Bence bu boşluk politik bir boşluktur ve bütün bu işlerde, bir politik boşluk ile yüzleştiğimizi düşünüyorum. Özellikle, estetik, ahlâk ve siyaset alanında bir son nokta olarak, İpek Duben’in Salt arşivinde yer alan ‘Ders Notları 2’ metninde, Türkiye’deki resim eleştirisine gelmek istiyorum: Burada özellikle kendisinin Şeker Ahmet Paşa ve Hoca Ali Rıza resimlerine temas ediyor. Bu değerlendirmede şu görüşü savunuyor Duben:
 
“Burada altını çizmek istediğim şey, sanatı değerlendirirken başvurulan kriterin çok uzun zamanlar ‘moralizm’ çizgisinde sürdüğü,nesnel ve seküler bir zihniyeti yansıtmadığıdır.”
 
Bu, aslında bir sorun olarak da günümüzde kendini gösterebiliyor. Bu sorunsalı, Chantal Mouffe daha çağdaş, yenilikçi sol bir siyaset bilimci olarak ele alır. Ona göre eleştirel sanatı ahlâki anlamda tahayyül etmek, ona ahlâkî kınama görevi biçmektir. (...)
 
Duben’in kitabı kariyerist bir bakışla kaleme alınmış bir kitap olmaktan ziyade, bir tür kayıt, bir bakış, bir iz, manüskript olduğunu düşünüyorum.  Zaten bunlar, hepsi birbirini yenileyerek, dönüştürerek takip eden devingen ürünler. 
 
Bu arayış, ısrarlı, ilkeli, estetik bir mücadelenin sorgulamasından sapmadan, yerel ya da uluslar ötesi hegemonik bir mücadelenin şuuru içindedir.

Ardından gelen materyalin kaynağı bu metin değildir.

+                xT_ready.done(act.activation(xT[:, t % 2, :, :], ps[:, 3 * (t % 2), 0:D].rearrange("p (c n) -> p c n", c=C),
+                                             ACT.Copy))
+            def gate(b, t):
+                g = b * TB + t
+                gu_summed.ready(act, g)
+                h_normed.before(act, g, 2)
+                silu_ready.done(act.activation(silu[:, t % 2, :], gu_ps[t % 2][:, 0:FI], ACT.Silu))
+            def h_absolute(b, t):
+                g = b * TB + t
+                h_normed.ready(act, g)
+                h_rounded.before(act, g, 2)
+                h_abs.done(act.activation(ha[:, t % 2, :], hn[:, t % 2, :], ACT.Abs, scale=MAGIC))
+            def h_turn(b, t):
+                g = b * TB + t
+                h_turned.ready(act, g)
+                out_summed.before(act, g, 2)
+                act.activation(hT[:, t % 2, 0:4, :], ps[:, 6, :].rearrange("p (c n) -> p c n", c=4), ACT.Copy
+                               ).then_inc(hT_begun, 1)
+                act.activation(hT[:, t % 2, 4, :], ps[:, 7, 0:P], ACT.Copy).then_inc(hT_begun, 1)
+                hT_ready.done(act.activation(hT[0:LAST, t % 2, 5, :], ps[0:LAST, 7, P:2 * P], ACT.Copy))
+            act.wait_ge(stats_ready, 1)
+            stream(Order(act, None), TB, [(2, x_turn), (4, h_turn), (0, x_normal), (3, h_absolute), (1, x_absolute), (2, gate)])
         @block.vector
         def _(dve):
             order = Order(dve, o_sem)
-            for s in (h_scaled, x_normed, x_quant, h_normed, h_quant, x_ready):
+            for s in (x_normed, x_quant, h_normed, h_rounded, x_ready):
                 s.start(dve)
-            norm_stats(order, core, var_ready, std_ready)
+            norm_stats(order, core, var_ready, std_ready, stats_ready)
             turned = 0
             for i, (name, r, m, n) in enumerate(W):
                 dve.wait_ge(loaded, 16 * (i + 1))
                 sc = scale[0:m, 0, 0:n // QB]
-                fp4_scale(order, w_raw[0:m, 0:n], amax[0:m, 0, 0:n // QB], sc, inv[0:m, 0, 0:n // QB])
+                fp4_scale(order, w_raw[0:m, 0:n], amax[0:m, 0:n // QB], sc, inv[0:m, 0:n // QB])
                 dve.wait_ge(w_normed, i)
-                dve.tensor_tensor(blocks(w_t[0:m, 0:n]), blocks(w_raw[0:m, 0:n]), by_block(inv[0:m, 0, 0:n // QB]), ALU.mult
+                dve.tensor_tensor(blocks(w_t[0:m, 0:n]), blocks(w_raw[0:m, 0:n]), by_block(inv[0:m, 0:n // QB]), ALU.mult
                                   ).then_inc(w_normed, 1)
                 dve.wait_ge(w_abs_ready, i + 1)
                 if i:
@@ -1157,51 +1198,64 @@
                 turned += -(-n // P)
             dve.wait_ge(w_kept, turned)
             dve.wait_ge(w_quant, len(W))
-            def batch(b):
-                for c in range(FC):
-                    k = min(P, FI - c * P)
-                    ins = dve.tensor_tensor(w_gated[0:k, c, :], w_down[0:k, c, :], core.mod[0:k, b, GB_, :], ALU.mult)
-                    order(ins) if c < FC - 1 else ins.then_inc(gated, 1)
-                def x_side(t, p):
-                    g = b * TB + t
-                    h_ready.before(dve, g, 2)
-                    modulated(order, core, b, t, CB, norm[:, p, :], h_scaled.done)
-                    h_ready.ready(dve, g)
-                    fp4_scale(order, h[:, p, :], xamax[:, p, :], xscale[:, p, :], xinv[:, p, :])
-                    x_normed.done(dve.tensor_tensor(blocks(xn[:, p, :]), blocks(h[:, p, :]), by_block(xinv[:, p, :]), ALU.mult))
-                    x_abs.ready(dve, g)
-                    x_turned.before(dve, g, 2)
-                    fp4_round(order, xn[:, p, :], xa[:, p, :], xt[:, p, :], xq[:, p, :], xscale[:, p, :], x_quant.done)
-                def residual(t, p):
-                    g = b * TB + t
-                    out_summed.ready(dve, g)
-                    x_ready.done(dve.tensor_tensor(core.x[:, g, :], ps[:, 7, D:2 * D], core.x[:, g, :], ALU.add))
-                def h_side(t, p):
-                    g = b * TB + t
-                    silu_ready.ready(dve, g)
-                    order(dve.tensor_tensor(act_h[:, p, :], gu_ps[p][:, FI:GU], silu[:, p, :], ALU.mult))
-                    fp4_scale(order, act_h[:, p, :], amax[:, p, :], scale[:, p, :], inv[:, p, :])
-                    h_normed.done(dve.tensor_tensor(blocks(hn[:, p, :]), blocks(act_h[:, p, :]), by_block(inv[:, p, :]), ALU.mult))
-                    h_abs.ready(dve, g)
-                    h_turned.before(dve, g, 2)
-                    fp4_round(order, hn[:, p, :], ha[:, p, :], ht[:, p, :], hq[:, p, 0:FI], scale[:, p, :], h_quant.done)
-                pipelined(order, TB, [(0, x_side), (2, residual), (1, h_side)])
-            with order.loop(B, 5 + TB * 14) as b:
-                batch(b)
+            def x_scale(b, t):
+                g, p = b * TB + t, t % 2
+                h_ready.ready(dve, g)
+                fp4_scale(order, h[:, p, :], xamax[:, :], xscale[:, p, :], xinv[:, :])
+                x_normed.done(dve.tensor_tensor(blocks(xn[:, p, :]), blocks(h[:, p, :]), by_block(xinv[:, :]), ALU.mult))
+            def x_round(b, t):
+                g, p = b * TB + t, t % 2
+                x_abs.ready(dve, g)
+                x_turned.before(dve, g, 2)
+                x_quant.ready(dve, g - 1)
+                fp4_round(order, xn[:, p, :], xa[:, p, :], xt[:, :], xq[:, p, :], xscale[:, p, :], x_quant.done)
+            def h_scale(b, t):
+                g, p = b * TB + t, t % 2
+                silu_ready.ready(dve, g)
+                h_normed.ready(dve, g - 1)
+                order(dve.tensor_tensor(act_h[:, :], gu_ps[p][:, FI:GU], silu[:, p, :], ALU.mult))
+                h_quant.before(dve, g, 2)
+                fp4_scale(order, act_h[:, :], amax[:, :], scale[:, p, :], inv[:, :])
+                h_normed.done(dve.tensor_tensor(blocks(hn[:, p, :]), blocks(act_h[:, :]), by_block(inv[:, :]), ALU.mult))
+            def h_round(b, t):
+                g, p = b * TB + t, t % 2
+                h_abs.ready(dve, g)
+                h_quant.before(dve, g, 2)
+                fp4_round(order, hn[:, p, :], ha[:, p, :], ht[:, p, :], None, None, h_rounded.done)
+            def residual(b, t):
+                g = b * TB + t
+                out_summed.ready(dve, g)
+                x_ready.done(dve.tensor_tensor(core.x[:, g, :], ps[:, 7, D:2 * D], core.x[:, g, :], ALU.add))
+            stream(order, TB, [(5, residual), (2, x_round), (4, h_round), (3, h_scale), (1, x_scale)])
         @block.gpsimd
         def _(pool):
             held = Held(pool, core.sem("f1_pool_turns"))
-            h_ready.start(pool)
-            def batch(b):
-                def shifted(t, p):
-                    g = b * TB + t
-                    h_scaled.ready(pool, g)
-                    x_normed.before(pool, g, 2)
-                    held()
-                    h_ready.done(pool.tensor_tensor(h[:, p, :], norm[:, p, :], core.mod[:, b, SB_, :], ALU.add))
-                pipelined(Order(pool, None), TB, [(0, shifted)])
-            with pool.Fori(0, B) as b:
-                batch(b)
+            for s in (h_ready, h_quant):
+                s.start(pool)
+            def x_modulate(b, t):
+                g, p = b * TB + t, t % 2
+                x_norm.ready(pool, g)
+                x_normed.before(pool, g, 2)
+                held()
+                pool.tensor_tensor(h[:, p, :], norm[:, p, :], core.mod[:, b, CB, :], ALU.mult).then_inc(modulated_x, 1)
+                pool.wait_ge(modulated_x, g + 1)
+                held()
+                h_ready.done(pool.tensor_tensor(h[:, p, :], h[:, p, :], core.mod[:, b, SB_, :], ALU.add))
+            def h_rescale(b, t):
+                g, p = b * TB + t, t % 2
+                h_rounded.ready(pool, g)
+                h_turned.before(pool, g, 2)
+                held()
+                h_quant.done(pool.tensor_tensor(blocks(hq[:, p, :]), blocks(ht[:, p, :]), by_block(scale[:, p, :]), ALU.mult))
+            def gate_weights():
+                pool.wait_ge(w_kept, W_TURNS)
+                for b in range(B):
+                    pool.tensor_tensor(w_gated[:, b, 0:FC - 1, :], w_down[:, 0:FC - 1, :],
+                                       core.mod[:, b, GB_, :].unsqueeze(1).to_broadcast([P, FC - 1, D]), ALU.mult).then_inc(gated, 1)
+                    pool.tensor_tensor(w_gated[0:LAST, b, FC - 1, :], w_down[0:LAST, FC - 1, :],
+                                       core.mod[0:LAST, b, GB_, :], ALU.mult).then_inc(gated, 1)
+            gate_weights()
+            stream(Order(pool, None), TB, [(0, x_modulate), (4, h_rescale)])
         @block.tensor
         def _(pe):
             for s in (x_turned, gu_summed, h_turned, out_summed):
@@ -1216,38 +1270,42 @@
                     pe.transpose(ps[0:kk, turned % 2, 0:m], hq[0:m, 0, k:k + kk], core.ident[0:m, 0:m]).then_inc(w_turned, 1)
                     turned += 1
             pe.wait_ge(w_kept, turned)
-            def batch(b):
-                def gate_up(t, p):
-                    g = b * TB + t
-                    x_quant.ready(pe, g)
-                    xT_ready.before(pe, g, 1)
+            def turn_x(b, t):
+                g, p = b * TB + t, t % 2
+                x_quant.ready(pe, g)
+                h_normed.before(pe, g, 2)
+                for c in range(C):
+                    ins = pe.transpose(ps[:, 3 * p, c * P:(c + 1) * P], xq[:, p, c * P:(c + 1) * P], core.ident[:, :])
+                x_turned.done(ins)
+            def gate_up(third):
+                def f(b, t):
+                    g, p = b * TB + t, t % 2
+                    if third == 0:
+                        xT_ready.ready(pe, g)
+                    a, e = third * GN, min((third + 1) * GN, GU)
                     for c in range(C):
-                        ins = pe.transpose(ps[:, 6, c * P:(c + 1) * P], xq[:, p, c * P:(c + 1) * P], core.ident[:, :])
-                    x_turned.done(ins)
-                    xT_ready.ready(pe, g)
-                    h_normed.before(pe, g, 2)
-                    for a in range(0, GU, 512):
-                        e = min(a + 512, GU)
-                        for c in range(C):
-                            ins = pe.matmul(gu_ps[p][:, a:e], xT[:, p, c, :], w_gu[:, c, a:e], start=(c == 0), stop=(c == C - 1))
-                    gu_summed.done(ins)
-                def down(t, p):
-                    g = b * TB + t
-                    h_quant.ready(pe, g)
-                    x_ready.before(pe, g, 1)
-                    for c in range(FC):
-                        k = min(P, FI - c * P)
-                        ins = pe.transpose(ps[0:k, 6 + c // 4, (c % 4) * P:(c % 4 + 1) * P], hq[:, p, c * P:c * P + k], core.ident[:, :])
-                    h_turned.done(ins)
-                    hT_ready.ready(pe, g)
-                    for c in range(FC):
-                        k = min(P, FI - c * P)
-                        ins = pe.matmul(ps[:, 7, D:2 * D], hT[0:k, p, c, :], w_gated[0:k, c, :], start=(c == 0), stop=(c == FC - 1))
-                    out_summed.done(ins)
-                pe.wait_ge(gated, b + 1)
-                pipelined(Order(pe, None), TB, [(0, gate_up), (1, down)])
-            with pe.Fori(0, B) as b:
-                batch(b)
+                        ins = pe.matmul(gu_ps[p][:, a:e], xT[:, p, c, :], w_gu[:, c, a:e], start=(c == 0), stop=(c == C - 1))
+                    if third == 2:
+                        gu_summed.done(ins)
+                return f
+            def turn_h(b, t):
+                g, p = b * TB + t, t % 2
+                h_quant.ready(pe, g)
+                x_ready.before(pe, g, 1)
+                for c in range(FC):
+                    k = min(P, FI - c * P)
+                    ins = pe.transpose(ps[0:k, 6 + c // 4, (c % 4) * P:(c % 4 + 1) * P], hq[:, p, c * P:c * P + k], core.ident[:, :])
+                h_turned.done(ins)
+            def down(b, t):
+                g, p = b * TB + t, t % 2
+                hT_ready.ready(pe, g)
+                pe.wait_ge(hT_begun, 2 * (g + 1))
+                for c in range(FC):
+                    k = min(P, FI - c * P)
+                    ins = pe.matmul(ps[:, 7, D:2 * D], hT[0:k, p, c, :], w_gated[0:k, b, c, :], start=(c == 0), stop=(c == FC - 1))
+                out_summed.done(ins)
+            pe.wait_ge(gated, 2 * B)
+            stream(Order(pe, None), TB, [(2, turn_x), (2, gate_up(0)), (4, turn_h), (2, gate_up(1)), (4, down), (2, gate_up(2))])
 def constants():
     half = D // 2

Zaten, kendisinin son dönemdeki ‘Melekler ve Soytarılar’ isimli dizisi de, tam olarak bu kozmolojik bakışın da ötesine denk gelmiştir.  Sanatçının bunlara sırtını dönme lüksüne sahip olmadığı bir sorumluluğun ifadesidir. 
 
Bilgi: saltonline.org 
 
***
İpek Duben Hakkında
 
Sanatçı Arnavutköy Amerikan Kız Koleji’nden (Robert Kolej) mezun olduktan sonra 1963’te Agnes Scott College’da siyaset bilimi alanında lisans öğrenimi gördü. 1965’te Chicago Üniversitesi’nde aynı alanda yüksek lisans eğitimini tamamlayan Duben, 1969’da tez aşamasına kadar sürdürdüğü doktora çalışmasını sanatla uğraşmak üzere yarıda bıraktı. 1972–1976 yıllarında New York Studio School’da sanat eğitimi aldı. İstanbul’a döndükten sonra bir yandan sergiler açarken, bir yandan da aralarında Milliyet Sanat, Tarih ve Toplum, Yeni Boyut ve Sanat Çevresi‘nin bulunduğu birçok dergide sanat eleştirileri yazdı. 1984’te Mimar Sinan Üniversitesi’nde sanat tarihi doktorasını tamamladı. Uluslararası Plastik Sanatlar Derneği ile Resim ve Heykel Müzeleri Derneği’nde çalışmalar yürüten Duben, İstanbul Teknik Üniversitesi, Yıldız Teknik Üniversitesi, Boğaziçi Üniversitesi ve İstanbul Bilgi Üniversitesi’nde çeşitli dönemlerde ders verdi.
 
Duben’in bugüne kadar yayımlanmış kitapları arasında İpek Duben: Yazı ve Söyleşileri 1978–2010, Türk Resmi ve Eleştirisi: 1880–1950 ile eş editörlüğünü yaptığı Seksenlerde Türkiye’de Çağdaş Sanat: Yeni Açılımlar ve Çağdaş Düşünce ve Sanat bulunuyor.
 
Sanatçının kişisel sergileri arasında Ten, Beden, Ben (Salt Beyoğlu, İstanbul, 2021-2022), Melekler ve Soytarılar (Pi Artworks, İstanbul, 2020), in via incognito (Pi Artworks, Londra, 2018), Onlar (Salt Galata, İstanbul, 2015 ve Fabrica, Brighton, 2017), LoveGame (Merdiven Art Space, İstanbul, 2017) yer alıyor. Social Work (Frieze Art Fair, Londra, 2018), 4. Uluslararası Mardin Bienali (Mardin, 2018), Poetry and Exile (British Museum, Londra, 2014), 13. İstanbul Bienali (İstanbul, 2013), Hayal ve Hakikat (İstanbul Modern, 2011), A Dream… But Not Yours (The National Museum of Women in the Arts, Washington, 2010) ise sanatçının Türkiye ve yurt dışında katıldığı grup sergilerindendir.
 
Duben’in işlerinin yer aldığı koleksiyonlar arasında British Museum (Londra), Wien Museum (Viyana), Bibliotheca Alexandrina (İskenderiye), King St. Stephen Museum (Székesfehérvár), Museum Volkenkunde (Rotterdam), İstanbul Modern (İstanbul), Arter (İstanbul), Zorlu Vakfı (İstanbul) ve Center for Book Arts (New York) yer almaktadır.